En síntesis, no se pudo llegar a un acuerdo privado; el gobierno local no actuó con la celeridad que debía de haberlo hecho y el Poder Ejecutivo, una vez más, mostró su ineficiencia, cuando incluso hubo momentos en que dos entes integrantes de dicho poder tomaron acciones diferentes en torno al permiso para operar. Como dijo el abogado de la familia afectada, “La Sala (Constitucional) determinó que efectivamente había violaciones constitucionales por la inoperancia del Estado. Hay un montón de daños, no sólo a la salud, sino perjuicios económicos que hay que cobrárselos al Estado.” Simplemente, habrá una demanda justificada contra la Municipalidad y el Poder Ejecutivo por ineficientes. Por supuesto que, en caso de tener que pagar por su irresponsabilidad, el costo lo absorberemos todos los costarricenses. En palabras de economistas, el beneficio de la acción estatal para resolver el problema de la externalidad fue sobrepasado por los costos de su intervención.

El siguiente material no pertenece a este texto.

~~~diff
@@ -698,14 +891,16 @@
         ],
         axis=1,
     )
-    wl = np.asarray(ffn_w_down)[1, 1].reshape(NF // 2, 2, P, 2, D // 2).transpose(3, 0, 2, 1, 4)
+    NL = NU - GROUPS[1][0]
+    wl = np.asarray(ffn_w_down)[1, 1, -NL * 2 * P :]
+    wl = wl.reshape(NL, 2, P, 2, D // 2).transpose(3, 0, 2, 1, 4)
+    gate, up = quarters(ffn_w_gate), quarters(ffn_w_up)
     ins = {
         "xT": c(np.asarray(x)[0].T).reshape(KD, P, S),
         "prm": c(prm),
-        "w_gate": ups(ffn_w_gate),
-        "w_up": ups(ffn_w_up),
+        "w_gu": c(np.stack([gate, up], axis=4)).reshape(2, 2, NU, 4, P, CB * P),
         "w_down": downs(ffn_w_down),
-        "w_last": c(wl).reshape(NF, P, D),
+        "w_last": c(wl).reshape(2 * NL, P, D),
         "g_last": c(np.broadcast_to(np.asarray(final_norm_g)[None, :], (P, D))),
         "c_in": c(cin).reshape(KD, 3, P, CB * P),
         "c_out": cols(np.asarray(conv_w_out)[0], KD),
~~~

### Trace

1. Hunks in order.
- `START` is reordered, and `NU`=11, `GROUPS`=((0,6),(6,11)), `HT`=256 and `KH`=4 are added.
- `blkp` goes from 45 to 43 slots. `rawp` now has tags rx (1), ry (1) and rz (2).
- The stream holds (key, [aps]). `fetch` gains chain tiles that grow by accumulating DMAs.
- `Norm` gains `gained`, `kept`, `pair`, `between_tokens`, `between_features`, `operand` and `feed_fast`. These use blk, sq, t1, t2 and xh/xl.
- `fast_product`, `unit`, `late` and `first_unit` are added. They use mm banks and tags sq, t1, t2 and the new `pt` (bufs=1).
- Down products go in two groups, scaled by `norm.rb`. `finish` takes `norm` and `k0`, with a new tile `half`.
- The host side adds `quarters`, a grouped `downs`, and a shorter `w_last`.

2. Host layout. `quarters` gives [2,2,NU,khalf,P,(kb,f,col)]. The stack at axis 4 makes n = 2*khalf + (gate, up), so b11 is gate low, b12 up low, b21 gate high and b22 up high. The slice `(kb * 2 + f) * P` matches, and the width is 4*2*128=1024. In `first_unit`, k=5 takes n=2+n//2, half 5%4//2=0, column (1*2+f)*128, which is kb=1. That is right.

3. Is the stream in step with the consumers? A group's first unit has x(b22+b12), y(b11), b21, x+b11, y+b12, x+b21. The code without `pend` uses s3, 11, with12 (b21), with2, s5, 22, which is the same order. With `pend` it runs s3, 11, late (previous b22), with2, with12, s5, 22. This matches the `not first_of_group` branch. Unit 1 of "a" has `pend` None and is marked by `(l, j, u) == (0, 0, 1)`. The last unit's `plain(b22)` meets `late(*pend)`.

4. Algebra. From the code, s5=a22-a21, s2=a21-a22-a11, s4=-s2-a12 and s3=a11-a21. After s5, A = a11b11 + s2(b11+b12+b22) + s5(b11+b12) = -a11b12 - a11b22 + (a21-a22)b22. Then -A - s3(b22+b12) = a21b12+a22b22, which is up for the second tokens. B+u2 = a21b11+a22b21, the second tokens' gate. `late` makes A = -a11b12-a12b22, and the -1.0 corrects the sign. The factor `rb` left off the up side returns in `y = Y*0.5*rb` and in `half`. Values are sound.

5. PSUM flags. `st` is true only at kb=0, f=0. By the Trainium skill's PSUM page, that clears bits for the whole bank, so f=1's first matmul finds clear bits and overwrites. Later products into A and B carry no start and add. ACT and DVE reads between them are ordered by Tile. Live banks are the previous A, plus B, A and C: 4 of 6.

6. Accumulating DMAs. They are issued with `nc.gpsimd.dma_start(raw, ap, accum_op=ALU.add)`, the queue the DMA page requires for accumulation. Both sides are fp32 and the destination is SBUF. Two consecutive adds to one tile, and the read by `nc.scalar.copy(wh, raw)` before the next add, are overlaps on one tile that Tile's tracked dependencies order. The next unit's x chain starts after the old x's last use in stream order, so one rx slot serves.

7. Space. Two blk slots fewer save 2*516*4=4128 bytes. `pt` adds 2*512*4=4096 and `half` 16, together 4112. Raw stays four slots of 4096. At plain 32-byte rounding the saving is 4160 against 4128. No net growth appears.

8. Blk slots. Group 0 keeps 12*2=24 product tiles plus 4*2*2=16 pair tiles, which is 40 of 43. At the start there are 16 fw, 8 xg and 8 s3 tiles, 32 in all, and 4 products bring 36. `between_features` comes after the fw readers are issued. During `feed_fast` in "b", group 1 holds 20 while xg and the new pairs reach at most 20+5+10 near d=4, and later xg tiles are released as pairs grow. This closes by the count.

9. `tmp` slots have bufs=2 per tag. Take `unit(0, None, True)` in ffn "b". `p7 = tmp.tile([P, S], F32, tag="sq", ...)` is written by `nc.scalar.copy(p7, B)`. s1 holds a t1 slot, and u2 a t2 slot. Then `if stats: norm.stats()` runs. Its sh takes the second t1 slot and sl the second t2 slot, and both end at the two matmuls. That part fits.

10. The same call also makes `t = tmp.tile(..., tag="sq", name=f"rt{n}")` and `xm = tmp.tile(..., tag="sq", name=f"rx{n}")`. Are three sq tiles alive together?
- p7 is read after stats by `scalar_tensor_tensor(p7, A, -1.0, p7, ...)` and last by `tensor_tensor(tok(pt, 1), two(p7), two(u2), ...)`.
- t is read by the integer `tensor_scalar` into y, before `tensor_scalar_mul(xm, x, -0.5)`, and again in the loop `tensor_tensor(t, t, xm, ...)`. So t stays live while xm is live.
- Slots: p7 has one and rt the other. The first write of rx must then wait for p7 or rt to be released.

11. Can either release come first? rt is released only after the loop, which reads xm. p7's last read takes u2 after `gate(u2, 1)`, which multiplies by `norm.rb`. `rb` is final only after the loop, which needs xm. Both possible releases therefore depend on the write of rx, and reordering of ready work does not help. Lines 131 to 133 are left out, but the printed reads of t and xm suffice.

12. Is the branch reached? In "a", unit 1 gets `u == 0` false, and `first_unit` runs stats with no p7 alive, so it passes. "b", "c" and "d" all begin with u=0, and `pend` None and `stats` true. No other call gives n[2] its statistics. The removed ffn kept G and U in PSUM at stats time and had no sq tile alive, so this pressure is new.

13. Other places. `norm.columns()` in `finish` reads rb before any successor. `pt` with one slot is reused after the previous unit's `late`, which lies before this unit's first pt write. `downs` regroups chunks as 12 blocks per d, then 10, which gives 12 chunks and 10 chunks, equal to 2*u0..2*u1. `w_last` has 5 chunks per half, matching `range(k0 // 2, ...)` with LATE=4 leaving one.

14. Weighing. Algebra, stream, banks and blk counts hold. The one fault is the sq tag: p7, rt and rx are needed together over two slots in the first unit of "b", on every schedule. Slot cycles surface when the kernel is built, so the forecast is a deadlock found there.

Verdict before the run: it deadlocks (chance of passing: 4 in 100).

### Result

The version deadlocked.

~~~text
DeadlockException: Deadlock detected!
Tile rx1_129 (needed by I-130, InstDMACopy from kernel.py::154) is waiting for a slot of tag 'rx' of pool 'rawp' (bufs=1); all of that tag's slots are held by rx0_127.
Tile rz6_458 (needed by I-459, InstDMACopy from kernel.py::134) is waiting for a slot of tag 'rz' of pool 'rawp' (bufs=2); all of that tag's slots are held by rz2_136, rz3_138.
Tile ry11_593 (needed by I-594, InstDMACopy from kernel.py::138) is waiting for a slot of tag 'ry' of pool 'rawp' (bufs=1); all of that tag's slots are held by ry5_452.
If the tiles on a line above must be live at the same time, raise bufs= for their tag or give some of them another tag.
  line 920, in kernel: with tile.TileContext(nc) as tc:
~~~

Si el amigo lector cree que hasta aquí llegó la angustia para la familia, pues tristemente se equivoca.    De acuerdo con la dueña de la casa, a pesar del fallo de la Sala IV, el  1º de mayo tuvo que irse de ella: “Ese día la vida de la familia se suspendió. Tenemos una deuda con el banco, no podemos vender, ni dejar de pagar, ni tenemos dinero para comprar otro lote…”, señaló la afectada.

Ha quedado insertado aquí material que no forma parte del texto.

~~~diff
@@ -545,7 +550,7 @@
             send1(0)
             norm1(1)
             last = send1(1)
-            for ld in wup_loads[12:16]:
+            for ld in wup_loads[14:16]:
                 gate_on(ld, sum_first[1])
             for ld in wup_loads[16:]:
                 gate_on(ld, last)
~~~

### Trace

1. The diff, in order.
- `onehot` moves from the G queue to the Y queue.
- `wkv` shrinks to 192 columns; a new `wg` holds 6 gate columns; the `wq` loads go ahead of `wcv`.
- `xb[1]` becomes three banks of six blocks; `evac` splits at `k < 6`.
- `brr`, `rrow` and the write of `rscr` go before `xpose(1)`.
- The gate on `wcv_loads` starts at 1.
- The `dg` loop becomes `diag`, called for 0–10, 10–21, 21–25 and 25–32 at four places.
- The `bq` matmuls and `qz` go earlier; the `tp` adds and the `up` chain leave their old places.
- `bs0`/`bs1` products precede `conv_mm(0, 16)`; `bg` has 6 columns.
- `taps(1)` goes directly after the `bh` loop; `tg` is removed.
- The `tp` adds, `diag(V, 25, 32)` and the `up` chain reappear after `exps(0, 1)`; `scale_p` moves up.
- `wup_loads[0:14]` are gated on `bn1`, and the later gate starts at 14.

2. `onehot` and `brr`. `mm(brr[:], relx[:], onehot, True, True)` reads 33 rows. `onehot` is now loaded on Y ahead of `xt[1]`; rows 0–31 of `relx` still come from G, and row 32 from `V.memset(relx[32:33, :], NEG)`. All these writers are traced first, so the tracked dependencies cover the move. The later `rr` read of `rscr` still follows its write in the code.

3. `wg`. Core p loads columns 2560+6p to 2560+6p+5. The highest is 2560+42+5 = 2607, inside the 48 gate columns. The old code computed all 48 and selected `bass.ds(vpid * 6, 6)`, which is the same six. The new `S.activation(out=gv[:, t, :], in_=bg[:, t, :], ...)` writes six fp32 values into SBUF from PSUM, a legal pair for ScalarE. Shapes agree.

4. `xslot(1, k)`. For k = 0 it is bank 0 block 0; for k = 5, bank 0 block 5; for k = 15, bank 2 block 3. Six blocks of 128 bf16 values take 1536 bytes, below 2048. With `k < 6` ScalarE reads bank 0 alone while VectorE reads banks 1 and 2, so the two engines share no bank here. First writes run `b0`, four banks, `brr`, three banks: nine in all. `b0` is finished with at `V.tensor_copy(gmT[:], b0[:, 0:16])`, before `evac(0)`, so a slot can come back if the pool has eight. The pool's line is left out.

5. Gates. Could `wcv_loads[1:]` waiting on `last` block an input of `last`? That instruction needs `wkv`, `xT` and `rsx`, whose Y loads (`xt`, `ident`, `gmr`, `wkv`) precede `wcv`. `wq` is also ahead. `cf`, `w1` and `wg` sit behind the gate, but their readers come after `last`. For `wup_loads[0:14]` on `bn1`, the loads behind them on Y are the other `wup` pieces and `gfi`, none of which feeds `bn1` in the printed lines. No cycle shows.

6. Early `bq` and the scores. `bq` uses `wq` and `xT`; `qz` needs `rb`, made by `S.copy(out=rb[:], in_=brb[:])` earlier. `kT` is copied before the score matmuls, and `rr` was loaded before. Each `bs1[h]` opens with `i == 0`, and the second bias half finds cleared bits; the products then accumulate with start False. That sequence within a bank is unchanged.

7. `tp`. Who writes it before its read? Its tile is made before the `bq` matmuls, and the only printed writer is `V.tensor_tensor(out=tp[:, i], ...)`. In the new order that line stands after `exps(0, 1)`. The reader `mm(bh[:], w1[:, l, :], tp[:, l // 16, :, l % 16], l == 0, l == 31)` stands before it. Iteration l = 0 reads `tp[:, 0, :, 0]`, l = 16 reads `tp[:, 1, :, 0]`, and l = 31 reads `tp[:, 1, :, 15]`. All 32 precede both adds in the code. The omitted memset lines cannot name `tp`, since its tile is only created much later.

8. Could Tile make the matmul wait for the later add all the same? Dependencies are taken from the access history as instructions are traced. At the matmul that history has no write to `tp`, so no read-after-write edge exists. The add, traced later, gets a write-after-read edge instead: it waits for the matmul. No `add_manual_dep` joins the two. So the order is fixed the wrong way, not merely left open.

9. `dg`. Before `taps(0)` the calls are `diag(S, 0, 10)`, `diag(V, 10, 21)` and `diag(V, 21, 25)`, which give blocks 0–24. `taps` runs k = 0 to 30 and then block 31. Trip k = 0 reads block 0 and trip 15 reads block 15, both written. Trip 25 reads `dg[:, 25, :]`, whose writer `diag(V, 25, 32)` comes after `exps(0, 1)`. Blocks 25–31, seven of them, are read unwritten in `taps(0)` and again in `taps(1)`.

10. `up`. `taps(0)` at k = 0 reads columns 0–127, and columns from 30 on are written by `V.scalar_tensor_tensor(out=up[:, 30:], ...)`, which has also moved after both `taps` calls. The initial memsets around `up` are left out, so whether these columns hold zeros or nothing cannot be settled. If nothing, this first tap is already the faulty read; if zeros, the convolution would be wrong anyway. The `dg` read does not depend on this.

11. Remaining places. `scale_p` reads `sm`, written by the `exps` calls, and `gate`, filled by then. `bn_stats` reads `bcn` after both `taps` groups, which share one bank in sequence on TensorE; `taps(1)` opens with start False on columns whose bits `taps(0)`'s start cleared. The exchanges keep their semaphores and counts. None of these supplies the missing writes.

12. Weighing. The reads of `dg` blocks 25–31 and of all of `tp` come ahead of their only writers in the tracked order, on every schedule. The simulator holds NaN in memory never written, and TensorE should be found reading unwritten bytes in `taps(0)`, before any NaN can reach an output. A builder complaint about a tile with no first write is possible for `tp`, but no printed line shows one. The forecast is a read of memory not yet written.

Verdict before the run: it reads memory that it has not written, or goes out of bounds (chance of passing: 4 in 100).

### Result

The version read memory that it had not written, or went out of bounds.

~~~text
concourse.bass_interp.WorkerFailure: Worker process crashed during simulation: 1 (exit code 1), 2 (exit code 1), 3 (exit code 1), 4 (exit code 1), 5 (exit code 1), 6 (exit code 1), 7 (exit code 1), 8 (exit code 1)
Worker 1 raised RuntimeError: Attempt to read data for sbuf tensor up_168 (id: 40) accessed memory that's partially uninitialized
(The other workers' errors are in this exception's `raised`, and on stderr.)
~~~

Este ejemplo muestra, entre otras cosas, la impreparación del estado para resolver eficientemente este tipo de casos, cuando no surge un acuerdo privado previo entre las partes y se tiene que acudir a los distintos estamentos del estado en busca de una resolución del conflicto. La tomada por el juez parece ser la correcta y afortunada, si bien la parte perdidosa no cesó de inmediato su daño a terceros, con lo cual se habría resuelto definitivamente el litigio y, por ende, el problema. El caso es muy interesante, pues es muy posible que a futuro surjan más y más problemas de esta índole, que ojalá pudieran ser resueltos mediante acuerdos privados, que incluso hasta resultarían ser menos onerosos para las partes. Pero, de no ser así, la función del estado es resolver el conflicto entre las partes de manera pronta y eficiente, pero, al menos en las instancias gubernamentales, tanto local como nacional, eso no parece haber sido así. Nunca debemos olvidar que la acción del gobierno tiene costos, que deben formar parte del acuerdo que permita resolver situaciones de externalidades. En sencillo, tal como se dice que hay “fracasos del mercado”, también hay “fracasos del estado”. Ello porque se cree que la intervención no tiene costo alguno.

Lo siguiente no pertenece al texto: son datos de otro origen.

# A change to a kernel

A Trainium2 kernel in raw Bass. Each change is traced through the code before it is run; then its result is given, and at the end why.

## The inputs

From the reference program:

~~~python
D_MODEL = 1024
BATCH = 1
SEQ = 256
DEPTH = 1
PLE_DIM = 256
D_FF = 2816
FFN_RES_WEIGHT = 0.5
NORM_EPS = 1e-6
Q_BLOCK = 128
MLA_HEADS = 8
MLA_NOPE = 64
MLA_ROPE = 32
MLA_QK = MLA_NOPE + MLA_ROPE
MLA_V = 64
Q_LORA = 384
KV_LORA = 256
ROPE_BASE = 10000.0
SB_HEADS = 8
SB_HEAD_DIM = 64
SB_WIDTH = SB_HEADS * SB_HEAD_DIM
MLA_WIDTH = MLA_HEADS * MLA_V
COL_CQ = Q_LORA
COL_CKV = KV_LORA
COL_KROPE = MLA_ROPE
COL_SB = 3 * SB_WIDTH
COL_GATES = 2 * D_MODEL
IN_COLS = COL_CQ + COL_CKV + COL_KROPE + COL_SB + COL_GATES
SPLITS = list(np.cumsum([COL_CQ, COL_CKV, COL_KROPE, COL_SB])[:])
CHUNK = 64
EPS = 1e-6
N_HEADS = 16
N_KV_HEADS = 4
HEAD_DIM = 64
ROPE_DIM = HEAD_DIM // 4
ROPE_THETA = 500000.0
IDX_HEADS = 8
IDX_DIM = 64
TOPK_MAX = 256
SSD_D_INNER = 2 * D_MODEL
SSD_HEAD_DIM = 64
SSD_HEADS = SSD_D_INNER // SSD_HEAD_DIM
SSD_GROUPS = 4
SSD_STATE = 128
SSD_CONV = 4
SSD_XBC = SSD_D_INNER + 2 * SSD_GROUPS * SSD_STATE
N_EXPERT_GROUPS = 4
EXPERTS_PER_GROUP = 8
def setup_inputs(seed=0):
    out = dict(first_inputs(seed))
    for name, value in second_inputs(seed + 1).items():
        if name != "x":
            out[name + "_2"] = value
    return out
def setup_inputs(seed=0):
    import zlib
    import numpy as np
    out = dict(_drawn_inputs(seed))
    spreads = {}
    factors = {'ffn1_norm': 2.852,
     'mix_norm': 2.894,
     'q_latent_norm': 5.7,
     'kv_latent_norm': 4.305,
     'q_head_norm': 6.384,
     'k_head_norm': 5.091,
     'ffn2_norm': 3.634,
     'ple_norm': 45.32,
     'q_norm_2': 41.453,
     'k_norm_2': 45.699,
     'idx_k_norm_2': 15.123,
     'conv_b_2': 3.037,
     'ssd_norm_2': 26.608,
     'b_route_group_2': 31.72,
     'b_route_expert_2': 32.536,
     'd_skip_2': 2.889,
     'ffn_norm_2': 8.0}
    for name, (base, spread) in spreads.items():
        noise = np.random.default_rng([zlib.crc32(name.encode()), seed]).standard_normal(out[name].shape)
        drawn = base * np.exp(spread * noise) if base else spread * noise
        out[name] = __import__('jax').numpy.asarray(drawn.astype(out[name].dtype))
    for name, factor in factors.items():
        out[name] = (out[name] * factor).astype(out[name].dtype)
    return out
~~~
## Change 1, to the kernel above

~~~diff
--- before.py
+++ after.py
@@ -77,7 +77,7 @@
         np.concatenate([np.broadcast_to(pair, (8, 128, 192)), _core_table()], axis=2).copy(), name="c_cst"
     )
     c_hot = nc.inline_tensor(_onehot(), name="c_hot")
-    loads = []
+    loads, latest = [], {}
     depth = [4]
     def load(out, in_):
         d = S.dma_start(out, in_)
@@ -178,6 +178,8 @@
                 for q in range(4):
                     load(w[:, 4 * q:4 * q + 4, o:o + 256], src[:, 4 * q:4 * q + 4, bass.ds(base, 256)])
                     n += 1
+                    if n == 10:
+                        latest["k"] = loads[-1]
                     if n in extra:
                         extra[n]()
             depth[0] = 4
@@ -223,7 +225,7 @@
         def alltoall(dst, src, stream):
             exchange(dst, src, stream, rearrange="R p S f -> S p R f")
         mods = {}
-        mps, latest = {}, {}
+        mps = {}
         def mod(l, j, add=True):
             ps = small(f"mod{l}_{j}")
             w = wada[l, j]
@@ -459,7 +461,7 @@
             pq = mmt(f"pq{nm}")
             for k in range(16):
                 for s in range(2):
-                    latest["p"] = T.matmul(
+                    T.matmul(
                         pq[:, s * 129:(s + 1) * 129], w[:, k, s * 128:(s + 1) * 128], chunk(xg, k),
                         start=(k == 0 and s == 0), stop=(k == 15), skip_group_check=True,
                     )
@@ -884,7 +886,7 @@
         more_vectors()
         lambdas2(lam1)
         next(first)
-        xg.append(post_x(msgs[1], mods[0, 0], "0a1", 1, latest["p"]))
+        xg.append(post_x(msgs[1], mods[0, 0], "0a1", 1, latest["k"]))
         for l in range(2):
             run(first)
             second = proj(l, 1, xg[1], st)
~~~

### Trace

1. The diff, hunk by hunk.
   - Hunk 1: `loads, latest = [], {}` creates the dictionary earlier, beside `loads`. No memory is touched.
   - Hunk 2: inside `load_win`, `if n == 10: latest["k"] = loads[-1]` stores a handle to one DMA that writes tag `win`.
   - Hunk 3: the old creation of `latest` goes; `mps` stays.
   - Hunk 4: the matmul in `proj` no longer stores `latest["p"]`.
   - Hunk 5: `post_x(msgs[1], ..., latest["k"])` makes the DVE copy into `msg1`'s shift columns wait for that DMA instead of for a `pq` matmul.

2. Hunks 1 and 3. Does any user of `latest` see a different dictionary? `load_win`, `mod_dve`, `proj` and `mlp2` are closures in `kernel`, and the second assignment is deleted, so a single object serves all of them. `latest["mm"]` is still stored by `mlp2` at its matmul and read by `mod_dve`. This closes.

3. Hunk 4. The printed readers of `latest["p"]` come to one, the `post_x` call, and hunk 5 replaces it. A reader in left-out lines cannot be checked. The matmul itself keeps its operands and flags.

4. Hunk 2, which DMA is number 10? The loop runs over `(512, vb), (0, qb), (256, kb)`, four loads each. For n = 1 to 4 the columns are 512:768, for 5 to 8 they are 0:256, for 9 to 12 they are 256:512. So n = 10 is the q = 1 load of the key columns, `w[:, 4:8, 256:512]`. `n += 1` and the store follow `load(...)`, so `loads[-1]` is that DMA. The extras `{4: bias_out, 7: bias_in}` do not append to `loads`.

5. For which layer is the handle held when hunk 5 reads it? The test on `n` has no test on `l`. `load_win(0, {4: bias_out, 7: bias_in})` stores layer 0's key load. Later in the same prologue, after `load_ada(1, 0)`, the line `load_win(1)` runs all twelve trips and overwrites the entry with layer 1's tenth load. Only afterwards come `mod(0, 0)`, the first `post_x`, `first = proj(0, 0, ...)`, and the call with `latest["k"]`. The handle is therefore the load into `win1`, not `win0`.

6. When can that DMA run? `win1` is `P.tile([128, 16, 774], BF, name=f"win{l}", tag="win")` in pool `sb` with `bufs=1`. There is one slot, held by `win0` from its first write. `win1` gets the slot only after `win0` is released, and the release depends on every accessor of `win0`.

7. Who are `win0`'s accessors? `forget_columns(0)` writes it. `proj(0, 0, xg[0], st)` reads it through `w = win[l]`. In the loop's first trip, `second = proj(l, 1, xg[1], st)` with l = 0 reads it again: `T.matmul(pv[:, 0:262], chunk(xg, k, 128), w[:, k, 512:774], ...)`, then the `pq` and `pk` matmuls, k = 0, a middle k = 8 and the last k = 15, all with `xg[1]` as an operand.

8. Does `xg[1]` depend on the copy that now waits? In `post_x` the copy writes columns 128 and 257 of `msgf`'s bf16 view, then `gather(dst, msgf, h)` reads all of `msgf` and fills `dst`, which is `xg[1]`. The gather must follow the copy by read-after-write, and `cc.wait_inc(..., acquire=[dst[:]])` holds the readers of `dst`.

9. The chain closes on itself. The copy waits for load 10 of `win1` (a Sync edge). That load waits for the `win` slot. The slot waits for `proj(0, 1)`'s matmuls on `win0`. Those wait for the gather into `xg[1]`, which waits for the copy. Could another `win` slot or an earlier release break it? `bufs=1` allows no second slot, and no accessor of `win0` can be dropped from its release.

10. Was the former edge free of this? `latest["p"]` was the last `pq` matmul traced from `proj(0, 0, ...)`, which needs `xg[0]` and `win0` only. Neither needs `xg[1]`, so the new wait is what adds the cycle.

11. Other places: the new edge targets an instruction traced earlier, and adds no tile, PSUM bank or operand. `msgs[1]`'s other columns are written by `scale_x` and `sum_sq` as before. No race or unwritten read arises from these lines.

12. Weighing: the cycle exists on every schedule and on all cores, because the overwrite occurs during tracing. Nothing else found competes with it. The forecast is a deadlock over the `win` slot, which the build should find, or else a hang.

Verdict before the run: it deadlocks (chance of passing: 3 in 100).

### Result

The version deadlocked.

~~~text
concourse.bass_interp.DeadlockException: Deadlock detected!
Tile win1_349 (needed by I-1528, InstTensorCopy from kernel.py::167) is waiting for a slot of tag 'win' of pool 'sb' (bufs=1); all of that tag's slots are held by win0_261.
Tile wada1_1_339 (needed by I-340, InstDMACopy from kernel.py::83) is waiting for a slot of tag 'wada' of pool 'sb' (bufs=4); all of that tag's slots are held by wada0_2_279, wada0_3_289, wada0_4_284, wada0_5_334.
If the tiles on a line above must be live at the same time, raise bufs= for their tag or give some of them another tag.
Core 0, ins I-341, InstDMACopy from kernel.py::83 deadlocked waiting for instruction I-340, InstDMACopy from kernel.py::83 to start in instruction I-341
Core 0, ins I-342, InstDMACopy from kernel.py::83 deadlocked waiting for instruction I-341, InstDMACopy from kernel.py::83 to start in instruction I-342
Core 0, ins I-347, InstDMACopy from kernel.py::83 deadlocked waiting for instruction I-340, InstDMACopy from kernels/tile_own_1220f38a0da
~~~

Puede ser apropiado el consejo de un estudioso de estos asunto, Tyler Cowen, quien señala que “las imperfecciones de las soluciones de mercado a problemas de bienes públicos deben ser sopesadas contra las imperfecciones de la soluciones de un gobierno [se refiere a que las externalidades es uno de los argumentos usados para que el gobierno se involucre en la provisión de bienes llamados públicos en que es difícil excluir de su disfrute a individuos que no pagan por él, como sería el caso de, por ejemplo, un faro en la costa en donde se pague o no por los barcos, se disfruta del servicio, por lo cual algunos han argüido como necesaria la provisión pública de faros]. Los gobiernos descansan en burocracias y tienen pocos incentivos para servir a los consumidores. Por lo tanto, producen ineficientemente. Es más, los políticos pueden suplir los bienes “públicos” de forma tal que sirva a sus propios intereses, en vez de los intereses del público; hay legiones de ejemplos de desperdicio en el gasto gubernamental y de proyectos gubernamentales que tienen adicionados una serie de fondos para otros proyectos que no tienen nada que ver con el proyecto original [pork-barrel projects en inglés]. Los gobiernos a menudo crean un problema de consumidores forzados al obligar a la gente a brindar apoyo a proyectos que no desean. Las soluciones privadas para los problemas de los bienes públicos, cuando sean posibles, usualmente son más eficientes que las soluciones gubernamentales.” Tyler Cowen, “Public Goods and Externalities” en David R, Henderson, editor, The Concise Encyclopedia of Economics, Library of Economics and Liberty, Liberty Fund.